Il fatalismo di Napoli e le amnesie dello stato

(DI ANTONELLO CAPORALE – ilfattoquotidiano.it) – Napule è ‘na carta sporcaE nisciuno se ne importaE ognuno aspetta ‘a sciorta

Napoli è sempre stato un problema e ora che i Campi Flegrei fanno ballare la città, il dilemma si fa destino, il timore realtà. Tutti sanno ma nessuno decide. Pino Daniele conosceva l’odore di Napoli e anche il suo orizzonte: capitale di un Sud piegato da una doppia crisi, prima economica e poi civile. Certo Napoli ha energie creative ineguagliabili, presidi di assoluta eccellenza, una vitalità inossidabile e si può dire senza timore di esagerare che è centro di gravità permanente del talento.

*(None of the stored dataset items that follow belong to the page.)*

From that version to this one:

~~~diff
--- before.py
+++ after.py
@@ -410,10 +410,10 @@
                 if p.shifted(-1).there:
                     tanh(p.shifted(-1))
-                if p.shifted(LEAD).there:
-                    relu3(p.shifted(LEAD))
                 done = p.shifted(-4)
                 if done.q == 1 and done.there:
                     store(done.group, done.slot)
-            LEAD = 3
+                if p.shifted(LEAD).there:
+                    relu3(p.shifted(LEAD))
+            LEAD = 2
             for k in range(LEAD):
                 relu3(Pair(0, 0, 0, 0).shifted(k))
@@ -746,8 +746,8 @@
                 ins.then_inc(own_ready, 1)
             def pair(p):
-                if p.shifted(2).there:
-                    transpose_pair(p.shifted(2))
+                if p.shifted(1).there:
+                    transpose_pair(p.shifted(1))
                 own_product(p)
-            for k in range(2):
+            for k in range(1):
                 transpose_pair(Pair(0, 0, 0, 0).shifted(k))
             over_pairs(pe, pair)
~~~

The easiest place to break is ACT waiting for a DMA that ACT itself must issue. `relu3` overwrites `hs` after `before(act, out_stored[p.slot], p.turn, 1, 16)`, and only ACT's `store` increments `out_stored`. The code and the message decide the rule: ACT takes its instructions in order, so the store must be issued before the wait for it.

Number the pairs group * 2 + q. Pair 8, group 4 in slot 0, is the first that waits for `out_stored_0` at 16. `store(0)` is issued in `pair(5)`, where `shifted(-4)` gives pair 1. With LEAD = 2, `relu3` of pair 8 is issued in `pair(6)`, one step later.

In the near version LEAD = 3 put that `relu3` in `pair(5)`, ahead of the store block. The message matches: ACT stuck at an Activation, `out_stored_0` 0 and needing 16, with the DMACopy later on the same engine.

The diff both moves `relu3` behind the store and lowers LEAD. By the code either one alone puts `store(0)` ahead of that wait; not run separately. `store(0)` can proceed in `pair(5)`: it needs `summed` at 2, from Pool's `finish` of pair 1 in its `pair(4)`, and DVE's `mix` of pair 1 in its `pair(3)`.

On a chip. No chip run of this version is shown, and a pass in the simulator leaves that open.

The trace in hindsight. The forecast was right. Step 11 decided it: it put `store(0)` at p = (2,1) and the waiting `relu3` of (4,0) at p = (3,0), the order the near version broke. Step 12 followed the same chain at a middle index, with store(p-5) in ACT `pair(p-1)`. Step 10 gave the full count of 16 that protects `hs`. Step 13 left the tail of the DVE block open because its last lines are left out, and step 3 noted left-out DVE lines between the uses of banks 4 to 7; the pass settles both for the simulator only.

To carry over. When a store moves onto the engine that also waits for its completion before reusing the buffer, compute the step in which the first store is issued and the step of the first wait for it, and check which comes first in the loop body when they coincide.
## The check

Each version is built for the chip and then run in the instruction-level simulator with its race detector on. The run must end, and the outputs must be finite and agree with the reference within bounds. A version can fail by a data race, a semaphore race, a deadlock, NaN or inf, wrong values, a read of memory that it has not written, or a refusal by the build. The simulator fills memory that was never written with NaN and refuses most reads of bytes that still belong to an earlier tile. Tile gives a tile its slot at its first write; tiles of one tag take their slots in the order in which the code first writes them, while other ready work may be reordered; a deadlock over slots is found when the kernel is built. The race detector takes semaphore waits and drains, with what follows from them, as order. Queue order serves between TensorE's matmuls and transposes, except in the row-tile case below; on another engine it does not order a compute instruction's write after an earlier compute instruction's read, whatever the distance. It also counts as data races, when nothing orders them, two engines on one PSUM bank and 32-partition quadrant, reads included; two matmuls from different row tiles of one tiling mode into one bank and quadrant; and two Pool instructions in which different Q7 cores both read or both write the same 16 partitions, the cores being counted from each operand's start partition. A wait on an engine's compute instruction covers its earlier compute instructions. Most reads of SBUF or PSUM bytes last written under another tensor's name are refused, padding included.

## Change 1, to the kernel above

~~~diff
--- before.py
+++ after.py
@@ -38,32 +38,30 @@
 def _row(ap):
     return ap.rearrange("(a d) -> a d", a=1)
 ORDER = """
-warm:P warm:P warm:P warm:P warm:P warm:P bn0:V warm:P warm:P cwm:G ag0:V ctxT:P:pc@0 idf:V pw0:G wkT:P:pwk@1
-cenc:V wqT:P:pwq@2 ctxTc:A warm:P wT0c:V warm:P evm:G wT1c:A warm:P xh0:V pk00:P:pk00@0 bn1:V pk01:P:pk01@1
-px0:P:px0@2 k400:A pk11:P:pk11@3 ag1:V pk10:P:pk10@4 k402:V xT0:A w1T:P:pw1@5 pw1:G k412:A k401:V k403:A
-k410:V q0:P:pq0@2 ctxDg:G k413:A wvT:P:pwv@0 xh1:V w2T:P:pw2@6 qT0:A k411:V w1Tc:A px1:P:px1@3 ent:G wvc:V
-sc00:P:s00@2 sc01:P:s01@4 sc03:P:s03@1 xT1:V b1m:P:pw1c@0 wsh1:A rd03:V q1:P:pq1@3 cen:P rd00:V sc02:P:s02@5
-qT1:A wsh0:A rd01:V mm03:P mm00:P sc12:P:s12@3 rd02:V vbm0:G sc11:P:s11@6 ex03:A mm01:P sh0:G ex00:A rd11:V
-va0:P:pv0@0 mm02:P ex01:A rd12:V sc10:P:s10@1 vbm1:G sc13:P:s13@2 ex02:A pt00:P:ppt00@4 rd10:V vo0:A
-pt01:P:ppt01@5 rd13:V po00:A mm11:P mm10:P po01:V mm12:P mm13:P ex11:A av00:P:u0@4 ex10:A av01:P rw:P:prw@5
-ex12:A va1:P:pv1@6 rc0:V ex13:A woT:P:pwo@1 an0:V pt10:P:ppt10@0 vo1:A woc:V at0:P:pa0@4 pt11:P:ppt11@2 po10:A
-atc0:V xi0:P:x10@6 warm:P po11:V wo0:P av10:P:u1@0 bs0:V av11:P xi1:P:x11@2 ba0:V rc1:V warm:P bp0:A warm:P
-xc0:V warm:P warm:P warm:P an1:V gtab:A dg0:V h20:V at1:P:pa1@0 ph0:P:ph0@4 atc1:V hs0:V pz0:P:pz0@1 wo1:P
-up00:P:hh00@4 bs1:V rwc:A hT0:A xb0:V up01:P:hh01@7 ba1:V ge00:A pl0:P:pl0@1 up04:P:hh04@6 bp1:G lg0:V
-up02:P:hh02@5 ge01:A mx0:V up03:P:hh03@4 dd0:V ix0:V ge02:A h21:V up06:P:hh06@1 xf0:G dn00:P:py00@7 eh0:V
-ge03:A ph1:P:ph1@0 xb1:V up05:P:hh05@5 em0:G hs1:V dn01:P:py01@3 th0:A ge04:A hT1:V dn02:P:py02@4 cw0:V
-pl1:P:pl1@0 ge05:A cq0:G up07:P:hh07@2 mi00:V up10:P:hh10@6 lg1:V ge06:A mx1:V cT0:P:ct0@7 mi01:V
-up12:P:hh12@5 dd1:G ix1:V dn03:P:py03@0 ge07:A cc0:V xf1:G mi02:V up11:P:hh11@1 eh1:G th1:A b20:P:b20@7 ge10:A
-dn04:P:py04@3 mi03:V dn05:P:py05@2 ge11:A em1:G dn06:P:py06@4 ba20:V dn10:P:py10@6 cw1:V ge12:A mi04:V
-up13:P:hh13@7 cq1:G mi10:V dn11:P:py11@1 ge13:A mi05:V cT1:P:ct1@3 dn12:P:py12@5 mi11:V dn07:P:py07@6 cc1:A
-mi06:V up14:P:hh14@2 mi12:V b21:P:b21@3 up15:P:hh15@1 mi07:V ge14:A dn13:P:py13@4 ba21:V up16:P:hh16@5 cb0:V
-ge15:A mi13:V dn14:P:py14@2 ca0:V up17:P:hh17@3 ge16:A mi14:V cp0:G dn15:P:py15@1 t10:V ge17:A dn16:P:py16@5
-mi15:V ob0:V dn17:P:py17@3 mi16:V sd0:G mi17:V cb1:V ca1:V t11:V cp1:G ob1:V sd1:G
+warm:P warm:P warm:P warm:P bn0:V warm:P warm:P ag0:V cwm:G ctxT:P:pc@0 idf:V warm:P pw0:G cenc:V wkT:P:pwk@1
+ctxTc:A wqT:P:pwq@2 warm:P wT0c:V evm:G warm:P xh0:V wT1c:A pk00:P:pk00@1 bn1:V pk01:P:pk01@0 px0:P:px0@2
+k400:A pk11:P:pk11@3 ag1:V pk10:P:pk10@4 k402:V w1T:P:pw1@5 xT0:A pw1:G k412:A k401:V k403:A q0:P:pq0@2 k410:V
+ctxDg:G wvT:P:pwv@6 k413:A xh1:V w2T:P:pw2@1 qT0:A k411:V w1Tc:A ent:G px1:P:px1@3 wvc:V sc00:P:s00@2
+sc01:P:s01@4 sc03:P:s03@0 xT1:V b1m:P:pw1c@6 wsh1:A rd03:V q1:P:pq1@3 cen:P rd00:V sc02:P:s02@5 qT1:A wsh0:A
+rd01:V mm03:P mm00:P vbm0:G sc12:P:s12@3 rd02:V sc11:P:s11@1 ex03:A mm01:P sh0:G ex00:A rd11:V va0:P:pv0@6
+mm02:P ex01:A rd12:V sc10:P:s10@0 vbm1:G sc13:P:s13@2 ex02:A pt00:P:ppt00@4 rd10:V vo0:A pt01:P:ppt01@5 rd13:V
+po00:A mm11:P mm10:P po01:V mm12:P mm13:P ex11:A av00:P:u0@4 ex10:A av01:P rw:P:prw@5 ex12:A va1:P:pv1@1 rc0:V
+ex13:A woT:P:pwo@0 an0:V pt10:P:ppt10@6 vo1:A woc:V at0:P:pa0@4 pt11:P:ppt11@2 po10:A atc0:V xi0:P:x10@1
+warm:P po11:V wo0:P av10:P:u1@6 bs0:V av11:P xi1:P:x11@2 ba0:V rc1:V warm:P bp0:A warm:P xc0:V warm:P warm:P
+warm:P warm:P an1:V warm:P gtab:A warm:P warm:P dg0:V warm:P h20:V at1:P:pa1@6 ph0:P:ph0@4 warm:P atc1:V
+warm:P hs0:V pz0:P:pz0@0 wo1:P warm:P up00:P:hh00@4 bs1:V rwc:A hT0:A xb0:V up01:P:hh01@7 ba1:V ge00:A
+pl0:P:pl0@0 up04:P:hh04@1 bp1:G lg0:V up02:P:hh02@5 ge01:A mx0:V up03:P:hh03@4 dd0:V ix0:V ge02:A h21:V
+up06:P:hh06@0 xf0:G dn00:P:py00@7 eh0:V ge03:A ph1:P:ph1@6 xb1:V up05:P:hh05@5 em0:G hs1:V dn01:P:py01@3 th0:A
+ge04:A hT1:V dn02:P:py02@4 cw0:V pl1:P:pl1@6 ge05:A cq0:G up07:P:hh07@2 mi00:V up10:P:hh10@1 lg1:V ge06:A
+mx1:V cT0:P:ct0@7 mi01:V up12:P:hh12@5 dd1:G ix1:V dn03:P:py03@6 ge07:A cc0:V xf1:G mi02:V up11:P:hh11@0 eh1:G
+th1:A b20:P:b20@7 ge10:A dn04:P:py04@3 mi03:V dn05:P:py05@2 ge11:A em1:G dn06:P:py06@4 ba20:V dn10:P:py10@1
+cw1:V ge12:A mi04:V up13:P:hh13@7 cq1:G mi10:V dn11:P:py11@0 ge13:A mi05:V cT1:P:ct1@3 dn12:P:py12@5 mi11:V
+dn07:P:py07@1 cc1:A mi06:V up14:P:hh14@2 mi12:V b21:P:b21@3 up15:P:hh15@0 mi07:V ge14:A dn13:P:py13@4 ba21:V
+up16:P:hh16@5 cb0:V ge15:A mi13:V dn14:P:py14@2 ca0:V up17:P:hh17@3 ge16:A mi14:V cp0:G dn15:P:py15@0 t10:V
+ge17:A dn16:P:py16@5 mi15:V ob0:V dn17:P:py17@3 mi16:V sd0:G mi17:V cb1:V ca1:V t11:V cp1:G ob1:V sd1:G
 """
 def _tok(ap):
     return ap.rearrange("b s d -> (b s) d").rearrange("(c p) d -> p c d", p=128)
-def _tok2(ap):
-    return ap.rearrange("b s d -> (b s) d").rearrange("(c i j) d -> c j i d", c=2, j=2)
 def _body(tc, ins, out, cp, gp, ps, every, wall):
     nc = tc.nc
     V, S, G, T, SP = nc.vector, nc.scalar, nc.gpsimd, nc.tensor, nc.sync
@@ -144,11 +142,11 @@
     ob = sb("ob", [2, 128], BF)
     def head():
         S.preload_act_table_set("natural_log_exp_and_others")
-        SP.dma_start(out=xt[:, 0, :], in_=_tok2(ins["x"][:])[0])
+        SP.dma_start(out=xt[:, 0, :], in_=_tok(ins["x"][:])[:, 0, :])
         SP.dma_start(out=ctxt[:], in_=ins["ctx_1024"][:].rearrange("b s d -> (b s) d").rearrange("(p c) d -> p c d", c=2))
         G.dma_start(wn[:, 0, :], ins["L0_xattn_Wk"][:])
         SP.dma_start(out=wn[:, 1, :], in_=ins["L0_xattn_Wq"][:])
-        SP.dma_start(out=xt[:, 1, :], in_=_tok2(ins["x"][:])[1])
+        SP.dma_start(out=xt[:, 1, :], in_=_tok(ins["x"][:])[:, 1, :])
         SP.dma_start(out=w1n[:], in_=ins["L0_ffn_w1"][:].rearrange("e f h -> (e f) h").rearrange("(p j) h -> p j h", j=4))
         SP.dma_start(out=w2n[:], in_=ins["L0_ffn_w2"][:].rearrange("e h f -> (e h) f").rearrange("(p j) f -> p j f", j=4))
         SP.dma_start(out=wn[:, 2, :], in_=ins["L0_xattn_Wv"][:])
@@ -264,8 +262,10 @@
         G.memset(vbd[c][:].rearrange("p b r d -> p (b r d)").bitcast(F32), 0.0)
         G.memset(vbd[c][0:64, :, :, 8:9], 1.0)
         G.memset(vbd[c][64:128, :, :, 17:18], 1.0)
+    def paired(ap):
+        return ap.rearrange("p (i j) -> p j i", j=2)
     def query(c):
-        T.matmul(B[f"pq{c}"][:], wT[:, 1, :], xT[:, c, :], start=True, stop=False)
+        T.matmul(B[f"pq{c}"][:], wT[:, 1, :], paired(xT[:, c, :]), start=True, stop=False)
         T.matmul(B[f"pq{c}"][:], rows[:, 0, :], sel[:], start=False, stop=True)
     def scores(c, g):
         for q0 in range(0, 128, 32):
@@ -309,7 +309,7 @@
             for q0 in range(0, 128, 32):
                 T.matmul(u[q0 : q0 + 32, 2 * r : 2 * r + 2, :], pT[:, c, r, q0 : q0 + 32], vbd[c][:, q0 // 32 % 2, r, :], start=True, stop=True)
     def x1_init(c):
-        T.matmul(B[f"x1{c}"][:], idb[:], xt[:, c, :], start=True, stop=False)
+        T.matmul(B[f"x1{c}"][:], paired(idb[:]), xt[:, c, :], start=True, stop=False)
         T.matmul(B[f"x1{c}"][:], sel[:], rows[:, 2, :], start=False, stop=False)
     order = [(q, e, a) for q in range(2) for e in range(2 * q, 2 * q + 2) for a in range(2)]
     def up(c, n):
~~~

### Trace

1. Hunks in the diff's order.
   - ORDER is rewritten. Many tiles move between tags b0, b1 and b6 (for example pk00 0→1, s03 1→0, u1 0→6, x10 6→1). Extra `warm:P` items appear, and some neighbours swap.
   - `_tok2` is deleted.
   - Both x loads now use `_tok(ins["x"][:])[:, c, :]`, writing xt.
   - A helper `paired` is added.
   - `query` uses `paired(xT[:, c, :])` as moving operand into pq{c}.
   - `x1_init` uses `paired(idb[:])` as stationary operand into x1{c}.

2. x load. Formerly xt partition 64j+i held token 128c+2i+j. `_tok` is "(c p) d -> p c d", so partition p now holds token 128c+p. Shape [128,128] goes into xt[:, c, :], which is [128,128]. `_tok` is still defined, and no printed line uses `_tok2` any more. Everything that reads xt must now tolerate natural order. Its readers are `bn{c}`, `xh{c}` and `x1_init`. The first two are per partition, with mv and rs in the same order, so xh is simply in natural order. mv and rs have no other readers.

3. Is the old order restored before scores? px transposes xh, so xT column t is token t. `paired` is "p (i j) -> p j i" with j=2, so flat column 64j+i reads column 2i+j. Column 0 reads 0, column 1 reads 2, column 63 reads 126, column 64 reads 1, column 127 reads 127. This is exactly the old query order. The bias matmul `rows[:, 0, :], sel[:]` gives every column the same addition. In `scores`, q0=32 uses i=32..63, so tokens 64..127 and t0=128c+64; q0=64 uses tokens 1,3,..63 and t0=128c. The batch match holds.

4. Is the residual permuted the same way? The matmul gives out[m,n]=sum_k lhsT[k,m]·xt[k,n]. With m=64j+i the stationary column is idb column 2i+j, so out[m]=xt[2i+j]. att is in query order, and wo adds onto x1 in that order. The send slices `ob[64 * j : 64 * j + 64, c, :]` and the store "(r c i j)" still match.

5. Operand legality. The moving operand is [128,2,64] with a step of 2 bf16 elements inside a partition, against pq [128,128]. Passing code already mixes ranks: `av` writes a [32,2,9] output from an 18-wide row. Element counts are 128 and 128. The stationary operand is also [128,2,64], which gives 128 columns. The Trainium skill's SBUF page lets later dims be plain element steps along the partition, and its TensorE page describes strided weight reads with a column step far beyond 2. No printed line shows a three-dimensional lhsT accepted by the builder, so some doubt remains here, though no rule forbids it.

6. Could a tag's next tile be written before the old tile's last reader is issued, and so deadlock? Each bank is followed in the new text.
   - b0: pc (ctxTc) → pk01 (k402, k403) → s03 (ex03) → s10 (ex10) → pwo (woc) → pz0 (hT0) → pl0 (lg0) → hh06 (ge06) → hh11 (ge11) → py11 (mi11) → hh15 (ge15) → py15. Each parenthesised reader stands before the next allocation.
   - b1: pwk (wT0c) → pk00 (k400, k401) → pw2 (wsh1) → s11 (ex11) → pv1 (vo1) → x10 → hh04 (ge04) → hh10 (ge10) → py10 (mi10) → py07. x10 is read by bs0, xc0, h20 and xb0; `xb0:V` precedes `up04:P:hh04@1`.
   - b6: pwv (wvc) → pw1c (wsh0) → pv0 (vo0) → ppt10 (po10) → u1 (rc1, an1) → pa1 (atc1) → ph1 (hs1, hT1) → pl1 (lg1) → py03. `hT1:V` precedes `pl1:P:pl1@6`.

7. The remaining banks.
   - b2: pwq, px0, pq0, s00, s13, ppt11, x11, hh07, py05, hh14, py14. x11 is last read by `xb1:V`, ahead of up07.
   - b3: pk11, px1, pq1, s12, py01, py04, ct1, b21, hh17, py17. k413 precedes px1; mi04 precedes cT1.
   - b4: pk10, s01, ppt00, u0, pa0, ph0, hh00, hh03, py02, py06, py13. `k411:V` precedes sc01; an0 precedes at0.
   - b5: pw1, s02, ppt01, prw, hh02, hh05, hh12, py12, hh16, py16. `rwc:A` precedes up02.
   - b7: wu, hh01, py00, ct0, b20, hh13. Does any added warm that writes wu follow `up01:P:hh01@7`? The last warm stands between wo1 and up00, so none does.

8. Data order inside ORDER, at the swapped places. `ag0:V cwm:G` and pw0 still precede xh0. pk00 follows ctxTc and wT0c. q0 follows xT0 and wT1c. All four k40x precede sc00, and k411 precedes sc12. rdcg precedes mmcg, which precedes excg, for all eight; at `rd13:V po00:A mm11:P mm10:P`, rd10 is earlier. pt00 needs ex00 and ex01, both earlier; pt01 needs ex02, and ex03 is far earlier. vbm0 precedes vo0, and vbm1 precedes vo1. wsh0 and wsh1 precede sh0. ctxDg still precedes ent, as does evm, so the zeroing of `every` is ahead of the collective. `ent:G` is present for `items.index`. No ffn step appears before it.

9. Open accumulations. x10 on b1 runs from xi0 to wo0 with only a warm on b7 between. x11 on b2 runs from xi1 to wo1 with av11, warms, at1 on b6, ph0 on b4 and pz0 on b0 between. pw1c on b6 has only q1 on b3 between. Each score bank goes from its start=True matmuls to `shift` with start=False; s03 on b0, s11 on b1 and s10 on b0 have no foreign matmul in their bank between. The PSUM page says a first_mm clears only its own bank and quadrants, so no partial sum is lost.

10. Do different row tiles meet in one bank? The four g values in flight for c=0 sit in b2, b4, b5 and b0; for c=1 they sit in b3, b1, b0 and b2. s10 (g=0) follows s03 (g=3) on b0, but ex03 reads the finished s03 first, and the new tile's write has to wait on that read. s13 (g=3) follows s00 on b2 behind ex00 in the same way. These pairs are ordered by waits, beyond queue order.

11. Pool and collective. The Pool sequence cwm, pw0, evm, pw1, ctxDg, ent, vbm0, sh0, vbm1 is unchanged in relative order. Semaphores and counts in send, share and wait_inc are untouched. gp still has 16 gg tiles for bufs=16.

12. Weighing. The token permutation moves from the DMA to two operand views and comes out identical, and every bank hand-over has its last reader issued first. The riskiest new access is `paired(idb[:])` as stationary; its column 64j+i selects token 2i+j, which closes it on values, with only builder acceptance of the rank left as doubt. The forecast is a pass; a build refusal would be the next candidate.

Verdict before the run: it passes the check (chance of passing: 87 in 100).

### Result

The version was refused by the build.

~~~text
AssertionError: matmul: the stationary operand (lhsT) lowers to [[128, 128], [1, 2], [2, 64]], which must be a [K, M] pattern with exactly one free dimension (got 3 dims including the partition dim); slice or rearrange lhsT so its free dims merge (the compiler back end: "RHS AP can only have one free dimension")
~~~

Naturalmente la sua forza culturale non compensa la debolezza civica, perché le responsabilità e le colpe di Napoli e dei napoletani sono tante, ed è giusto riferirle. Il fatalismo, come coefficiente psicologico, la induce a sottostimare sempre i pericoli. La politica, come coefficiente etico, trascura sistematicamente – restando per di più impunita – di far fronte ai suoi doveri: redigere un piano di evacuazione, quindi realizzarlo attraverso opere dedicate, mettere in atto le misure minime di precauzione, far sì che l’evento, nel malaugurato caso dovesse verificarsi, non si trasformi in una carneficina.

Però l’Italia come guarda Napoli? Disattenzione mista a un piacere sottile, non del tutto coperto dall’ipocrisia, di mettere questa metropoli di fronte ai suoi errori o, purtroppo, sotto i suoi errori.

“Vesuvio pensaci tu” o anche “Lavali con la lava” sono i due striscioni più noti degli ultras del Verona quando si gioca col Napoli. Verona è la città che dovrebbe ospitare, secondo il fantasmagorico piano di evacuazione redatto dalla Protezione civile, circa 6500 napoletani nel caso l’eruzione si facesse realtà.

Si chiamasse Milano, capitale del Nord? Quando c’è di mezzo Napoli lo Stato dimentica di esserlo. Non regola, né impone, non controlla, non interviene. Assiste in silenzio. Magari se ne fotte.